Copy exactly the lines of the records below, and only those lines, beginning with the line that contains "before | changed |" and ending with the line that contains "us | 54.81 us |".

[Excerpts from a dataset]
********************

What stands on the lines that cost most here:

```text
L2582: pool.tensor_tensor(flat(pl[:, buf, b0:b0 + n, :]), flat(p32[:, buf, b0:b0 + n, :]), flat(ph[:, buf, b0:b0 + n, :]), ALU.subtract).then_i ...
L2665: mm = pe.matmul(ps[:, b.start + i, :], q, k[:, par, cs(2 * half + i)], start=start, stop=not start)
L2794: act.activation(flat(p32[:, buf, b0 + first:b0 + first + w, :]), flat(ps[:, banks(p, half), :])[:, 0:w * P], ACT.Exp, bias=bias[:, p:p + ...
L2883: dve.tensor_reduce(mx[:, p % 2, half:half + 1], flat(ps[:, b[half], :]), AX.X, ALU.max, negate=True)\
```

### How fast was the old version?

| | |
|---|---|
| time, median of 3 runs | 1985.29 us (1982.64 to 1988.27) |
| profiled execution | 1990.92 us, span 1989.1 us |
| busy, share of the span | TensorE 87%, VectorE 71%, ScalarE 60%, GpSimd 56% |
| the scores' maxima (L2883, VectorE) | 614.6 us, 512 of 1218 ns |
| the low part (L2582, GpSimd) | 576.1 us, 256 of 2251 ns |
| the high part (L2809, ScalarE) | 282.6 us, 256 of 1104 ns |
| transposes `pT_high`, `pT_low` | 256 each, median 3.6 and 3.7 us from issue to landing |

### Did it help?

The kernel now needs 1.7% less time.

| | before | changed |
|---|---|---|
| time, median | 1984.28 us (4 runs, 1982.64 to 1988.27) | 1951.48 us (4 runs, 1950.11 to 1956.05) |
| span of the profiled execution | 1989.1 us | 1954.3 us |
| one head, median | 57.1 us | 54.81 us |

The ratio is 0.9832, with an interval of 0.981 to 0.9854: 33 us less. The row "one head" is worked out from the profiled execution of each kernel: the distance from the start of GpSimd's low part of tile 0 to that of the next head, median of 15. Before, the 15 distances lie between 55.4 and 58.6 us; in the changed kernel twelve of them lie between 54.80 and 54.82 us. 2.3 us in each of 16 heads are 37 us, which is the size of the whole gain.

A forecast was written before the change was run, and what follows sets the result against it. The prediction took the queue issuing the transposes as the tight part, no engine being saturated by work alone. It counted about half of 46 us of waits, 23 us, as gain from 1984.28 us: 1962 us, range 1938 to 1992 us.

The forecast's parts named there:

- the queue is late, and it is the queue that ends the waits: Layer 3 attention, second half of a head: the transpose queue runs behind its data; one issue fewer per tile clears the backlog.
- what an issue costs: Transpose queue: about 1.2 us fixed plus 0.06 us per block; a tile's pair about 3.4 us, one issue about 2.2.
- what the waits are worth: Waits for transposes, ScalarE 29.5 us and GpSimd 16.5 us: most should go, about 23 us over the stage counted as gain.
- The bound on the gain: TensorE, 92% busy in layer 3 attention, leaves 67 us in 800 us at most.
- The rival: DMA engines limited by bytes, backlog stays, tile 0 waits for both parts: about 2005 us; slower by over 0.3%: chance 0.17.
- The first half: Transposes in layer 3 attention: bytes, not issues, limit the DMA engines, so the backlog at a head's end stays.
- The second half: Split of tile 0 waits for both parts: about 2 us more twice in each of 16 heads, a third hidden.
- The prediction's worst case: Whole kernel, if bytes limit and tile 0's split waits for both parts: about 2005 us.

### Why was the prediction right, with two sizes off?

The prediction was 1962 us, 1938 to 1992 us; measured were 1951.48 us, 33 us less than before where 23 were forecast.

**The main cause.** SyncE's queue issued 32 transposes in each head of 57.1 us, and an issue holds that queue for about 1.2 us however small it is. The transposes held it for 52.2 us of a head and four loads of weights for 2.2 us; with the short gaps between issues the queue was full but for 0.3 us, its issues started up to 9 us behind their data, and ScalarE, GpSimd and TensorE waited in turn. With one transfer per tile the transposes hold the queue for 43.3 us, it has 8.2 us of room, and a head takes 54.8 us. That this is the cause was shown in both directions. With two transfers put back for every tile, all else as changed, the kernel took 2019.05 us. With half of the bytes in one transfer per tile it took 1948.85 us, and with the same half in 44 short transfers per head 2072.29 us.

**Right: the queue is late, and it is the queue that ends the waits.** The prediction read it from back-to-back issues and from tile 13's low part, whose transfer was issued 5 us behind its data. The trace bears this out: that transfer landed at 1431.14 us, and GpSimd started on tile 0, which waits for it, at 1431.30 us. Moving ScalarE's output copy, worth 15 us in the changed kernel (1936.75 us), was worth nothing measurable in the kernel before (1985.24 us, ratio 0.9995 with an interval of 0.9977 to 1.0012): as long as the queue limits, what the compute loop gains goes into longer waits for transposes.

********************

- _Expected answer_
| | before | changed |
|---|---|---|
| time, median | 1984.28 us (4 runs, 1982.64 to 1988.27) | 1951.48 us (4 runs, 1950.11 to 1956.05) |
| span of the profiled execution | 1989.1 us | 1954.3 us |
| one head, median | 57.1 us | 54.81 us |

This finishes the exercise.